§ **DIRECTIONS**
When you reach the line that contains "- ScalarE's second" in the data below, start reproducing lines exactly, and stop after the line that contains "- **The main".

§ **AVAILABLE DATA**
—————

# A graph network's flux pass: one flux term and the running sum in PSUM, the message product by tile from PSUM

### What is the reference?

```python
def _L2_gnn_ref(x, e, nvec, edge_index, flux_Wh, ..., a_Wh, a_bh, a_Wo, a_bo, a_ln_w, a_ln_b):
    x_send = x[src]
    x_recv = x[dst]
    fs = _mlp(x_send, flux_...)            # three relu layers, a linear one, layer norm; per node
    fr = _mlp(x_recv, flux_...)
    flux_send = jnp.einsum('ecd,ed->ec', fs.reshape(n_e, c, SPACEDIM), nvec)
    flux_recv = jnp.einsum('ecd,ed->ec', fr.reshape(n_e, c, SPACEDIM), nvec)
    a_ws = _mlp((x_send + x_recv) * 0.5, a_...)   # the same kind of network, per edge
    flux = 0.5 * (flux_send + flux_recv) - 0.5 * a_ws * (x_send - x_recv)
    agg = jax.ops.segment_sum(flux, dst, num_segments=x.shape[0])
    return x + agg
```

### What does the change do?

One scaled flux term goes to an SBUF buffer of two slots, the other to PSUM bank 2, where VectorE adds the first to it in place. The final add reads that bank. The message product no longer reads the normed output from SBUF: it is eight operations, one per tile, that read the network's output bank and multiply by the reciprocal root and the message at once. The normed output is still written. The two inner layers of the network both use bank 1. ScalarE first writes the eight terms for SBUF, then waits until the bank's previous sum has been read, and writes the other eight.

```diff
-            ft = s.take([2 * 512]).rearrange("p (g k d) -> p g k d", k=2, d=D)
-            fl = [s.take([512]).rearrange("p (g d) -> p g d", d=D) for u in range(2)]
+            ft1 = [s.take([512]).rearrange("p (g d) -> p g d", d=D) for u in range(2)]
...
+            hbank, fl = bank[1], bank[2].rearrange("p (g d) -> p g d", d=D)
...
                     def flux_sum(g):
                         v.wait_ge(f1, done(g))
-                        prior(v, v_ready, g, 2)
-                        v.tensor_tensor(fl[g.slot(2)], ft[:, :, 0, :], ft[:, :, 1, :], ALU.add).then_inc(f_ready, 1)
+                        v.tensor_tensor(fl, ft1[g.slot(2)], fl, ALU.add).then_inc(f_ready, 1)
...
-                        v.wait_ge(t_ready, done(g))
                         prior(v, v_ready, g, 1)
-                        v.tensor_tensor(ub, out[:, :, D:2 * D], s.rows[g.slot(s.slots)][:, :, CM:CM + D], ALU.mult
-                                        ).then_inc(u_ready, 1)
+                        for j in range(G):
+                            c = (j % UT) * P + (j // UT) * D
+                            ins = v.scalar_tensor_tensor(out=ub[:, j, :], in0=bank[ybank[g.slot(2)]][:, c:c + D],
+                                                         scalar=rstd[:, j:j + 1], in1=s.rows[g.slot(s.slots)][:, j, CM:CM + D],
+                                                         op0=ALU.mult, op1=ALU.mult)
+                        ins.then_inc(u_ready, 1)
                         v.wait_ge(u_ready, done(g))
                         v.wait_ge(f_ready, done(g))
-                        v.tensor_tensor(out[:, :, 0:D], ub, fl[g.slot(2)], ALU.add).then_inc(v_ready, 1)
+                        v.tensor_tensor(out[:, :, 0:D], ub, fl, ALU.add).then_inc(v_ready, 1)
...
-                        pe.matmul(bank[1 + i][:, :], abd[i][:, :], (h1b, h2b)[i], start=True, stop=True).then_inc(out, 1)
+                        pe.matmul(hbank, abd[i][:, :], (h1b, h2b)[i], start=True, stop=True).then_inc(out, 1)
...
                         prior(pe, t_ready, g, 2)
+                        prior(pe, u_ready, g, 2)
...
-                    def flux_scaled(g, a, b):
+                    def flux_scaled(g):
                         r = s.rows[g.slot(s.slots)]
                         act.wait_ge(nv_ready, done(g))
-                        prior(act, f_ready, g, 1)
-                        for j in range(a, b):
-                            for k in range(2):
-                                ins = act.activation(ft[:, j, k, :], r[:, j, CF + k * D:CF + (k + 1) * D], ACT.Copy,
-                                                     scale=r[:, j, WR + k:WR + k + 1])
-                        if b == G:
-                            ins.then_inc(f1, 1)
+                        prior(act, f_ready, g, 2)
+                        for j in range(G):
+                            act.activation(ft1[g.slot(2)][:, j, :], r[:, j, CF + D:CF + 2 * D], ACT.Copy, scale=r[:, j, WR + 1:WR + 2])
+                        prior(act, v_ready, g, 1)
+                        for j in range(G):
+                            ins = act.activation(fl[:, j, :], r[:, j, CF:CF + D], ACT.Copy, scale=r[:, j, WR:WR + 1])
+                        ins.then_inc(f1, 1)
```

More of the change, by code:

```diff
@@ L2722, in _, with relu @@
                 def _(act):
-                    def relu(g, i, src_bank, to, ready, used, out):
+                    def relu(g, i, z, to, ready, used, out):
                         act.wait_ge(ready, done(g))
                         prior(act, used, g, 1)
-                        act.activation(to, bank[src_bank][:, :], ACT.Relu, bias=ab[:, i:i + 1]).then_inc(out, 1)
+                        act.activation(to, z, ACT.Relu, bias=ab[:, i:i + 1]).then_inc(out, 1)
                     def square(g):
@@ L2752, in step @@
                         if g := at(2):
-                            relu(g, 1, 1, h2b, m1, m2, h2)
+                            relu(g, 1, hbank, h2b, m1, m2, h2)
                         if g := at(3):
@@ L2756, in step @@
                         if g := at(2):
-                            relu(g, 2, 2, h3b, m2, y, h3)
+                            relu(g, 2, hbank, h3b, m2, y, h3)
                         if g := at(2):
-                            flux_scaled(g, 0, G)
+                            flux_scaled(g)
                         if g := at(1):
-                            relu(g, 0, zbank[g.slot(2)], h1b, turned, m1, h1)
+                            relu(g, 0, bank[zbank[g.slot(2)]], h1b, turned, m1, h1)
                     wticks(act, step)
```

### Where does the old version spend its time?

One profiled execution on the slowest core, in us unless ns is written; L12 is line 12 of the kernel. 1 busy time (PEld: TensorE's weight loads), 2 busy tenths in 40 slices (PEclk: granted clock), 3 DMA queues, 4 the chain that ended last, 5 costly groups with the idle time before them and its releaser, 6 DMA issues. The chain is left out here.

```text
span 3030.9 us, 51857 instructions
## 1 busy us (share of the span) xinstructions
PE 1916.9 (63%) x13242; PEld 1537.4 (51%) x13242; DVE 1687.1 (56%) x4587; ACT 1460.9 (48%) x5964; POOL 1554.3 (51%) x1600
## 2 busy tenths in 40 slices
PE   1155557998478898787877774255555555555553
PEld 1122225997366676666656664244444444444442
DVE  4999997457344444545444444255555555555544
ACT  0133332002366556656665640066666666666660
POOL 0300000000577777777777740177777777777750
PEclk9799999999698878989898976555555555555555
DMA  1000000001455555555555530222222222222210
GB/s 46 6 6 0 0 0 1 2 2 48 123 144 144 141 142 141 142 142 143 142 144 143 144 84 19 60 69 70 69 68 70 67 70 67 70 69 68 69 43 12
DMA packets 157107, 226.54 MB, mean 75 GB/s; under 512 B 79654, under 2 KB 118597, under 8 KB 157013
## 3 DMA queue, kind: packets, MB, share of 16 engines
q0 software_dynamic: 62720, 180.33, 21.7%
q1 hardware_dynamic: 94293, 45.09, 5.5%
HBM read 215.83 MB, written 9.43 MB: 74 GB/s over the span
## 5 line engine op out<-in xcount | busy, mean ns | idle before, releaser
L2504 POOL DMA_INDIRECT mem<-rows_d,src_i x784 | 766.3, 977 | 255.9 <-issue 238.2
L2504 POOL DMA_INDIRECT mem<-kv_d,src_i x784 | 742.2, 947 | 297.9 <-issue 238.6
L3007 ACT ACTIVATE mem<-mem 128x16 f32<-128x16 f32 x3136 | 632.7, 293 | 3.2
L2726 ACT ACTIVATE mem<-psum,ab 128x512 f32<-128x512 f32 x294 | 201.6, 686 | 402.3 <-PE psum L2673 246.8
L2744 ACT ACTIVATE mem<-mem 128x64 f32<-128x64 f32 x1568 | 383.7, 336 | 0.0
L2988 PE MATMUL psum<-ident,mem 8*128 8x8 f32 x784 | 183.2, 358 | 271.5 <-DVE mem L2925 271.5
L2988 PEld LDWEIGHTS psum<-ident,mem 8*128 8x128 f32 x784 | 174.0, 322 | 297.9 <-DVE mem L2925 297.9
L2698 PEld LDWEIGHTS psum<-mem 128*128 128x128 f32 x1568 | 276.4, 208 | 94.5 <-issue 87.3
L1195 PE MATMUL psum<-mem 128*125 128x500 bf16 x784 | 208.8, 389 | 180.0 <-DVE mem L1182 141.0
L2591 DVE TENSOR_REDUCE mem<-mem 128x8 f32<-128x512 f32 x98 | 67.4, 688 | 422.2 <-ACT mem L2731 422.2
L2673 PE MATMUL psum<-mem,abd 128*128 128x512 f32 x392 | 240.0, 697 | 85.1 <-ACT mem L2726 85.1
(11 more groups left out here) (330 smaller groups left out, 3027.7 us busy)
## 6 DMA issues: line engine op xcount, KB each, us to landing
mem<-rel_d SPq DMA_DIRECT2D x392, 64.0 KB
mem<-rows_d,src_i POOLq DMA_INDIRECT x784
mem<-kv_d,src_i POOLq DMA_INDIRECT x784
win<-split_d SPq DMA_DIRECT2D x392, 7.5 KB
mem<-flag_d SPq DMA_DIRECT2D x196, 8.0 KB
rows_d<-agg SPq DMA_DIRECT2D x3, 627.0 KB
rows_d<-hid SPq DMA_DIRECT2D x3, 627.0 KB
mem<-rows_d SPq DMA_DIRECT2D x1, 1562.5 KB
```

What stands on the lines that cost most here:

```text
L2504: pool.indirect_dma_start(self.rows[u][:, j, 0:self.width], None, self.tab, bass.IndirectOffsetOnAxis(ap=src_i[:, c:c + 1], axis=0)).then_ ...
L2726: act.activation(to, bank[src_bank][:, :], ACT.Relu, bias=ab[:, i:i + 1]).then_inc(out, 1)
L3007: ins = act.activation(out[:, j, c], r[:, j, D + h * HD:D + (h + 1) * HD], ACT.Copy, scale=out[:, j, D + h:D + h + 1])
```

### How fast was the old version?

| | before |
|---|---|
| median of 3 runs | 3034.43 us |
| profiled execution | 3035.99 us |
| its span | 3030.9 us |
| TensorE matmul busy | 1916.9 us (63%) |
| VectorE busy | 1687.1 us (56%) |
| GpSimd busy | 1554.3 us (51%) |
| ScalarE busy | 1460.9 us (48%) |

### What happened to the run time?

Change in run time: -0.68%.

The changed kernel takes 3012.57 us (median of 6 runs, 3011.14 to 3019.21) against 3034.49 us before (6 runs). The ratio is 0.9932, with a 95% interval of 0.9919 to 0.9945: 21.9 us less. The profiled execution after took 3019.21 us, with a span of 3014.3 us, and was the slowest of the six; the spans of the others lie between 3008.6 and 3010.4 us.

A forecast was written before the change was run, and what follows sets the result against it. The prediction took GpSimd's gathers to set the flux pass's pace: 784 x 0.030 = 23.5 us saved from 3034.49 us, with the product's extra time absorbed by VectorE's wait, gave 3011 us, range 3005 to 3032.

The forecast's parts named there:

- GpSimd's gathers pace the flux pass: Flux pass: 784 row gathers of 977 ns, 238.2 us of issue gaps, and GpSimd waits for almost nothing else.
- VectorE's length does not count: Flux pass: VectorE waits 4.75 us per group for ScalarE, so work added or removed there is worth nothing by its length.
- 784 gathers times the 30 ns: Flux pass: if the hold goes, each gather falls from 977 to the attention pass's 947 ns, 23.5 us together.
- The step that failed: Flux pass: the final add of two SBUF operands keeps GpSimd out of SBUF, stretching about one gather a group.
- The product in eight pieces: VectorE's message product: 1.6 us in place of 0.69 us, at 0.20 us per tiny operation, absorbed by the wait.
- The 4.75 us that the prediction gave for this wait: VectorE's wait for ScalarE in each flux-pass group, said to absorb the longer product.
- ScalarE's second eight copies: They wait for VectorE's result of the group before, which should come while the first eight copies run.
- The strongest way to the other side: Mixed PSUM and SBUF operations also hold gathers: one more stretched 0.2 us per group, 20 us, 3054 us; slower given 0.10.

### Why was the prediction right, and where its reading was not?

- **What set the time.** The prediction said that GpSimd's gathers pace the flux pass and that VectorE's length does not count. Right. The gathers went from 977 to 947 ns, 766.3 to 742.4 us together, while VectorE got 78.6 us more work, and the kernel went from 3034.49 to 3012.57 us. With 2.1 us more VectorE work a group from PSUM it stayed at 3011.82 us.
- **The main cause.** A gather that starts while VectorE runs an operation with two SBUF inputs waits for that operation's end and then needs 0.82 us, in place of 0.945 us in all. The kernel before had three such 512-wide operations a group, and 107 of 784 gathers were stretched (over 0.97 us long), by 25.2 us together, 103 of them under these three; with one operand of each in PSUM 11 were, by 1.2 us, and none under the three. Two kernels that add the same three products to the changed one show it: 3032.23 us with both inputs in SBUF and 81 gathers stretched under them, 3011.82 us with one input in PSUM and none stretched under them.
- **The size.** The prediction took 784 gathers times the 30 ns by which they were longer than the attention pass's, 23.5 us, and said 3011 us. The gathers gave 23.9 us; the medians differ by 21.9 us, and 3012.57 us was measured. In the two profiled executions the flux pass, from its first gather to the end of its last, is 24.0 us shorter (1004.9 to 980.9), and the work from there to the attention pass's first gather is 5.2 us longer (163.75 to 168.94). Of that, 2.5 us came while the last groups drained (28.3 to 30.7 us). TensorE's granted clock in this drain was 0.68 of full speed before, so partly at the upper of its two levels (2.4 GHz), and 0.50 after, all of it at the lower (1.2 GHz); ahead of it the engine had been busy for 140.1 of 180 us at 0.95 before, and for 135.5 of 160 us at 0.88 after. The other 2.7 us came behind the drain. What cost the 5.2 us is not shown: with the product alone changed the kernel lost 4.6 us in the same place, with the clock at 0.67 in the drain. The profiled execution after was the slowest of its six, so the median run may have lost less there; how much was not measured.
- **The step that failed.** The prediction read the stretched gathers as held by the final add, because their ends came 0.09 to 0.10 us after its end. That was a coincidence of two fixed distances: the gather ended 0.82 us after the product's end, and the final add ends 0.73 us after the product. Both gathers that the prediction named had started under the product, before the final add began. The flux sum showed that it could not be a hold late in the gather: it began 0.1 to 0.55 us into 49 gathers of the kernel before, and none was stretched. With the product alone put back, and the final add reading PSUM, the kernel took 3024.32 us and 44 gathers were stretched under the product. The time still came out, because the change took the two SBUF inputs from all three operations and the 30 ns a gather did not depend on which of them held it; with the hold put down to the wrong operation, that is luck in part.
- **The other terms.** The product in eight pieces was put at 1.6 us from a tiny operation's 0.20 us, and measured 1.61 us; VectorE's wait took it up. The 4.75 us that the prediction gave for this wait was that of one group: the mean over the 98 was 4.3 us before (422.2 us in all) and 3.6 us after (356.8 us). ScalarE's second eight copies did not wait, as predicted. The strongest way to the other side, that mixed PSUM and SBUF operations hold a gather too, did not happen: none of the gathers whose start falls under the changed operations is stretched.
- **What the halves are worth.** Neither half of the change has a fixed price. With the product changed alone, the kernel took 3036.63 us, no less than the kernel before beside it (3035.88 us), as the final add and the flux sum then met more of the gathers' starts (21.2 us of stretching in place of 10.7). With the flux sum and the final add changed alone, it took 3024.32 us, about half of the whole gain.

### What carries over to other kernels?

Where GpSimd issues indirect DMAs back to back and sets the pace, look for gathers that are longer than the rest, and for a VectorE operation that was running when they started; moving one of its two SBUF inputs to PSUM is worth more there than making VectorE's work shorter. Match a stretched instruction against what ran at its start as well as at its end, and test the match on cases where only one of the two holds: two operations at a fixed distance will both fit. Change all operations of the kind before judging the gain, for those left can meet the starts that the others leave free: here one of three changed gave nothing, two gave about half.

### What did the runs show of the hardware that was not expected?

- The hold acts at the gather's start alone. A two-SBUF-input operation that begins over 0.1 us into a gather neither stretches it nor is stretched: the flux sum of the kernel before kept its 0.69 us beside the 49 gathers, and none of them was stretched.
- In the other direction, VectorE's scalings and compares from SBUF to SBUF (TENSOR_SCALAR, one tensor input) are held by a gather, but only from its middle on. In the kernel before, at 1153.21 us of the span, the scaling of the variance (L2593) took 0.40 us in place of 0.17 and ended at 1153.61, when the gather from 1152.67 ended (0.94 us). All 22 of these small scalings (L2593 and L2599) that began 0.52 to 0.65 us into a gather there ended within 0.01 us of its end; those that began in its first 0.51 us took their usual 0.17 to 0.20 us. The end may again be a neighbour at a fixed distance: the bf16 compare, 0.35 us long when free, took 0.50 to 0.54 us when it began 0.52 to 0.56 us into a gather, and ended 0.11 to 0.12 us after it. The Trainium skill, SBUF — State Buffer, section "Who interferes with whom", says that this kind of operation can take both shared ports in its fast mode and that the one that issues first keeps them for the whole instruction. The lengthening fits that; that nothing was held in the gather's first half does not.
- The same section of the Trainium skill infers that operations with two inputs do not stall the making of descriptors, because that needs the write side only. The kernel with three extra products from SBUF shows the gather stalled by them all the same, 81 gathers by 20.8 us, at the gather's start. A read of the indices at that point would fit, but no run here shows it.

—————

§ **TASK OUTPUT**
- ScalarE's second eight copies: They wait for VectorE's result of the group before, which should come while the first eight copies run.
- The strongest way to the other side: Mixed PSUM and SBUF operations also hold gathers: one more stretched 0.2 us per group, 20 us, 3054 us; slower given 0.10.

### Why was the prediction right, and where its reading was not?

- **What set the time.** The prediction said that GpSimd's gathers pace the flux pass and that VectorE's length does not count. Right. The gathers went from 977 to 947 ns, 766.3 to 742.4 us together, while VectorE got 78.6 us more work, and the kernel went from 3034.49 to 3012.57 us. With 2.1 us more VectorE work a group from PSUM it stayed at 3011.82 us.
- **The main cause.** A gather that starts while VectorE runs an operation with two SBUF inputs waits for that operation's end and then needs 0.82 us, in place of 0.945 us in all. The kernel before had three such 512-wide operations a group, and 107 of 784 gathers were stretched (over 0.97 us long), by 25.2 us together, 103 of them under these three; with one operand of each in PSUM 11 were, by 1.2 us, and none under the three. Two kernels that add the same three products to the changed one show it: 3032.23 us with both inputs in SBUF and 81 gathers stretched under them, 3011.82 us with one input in PSUM and none stretched under them.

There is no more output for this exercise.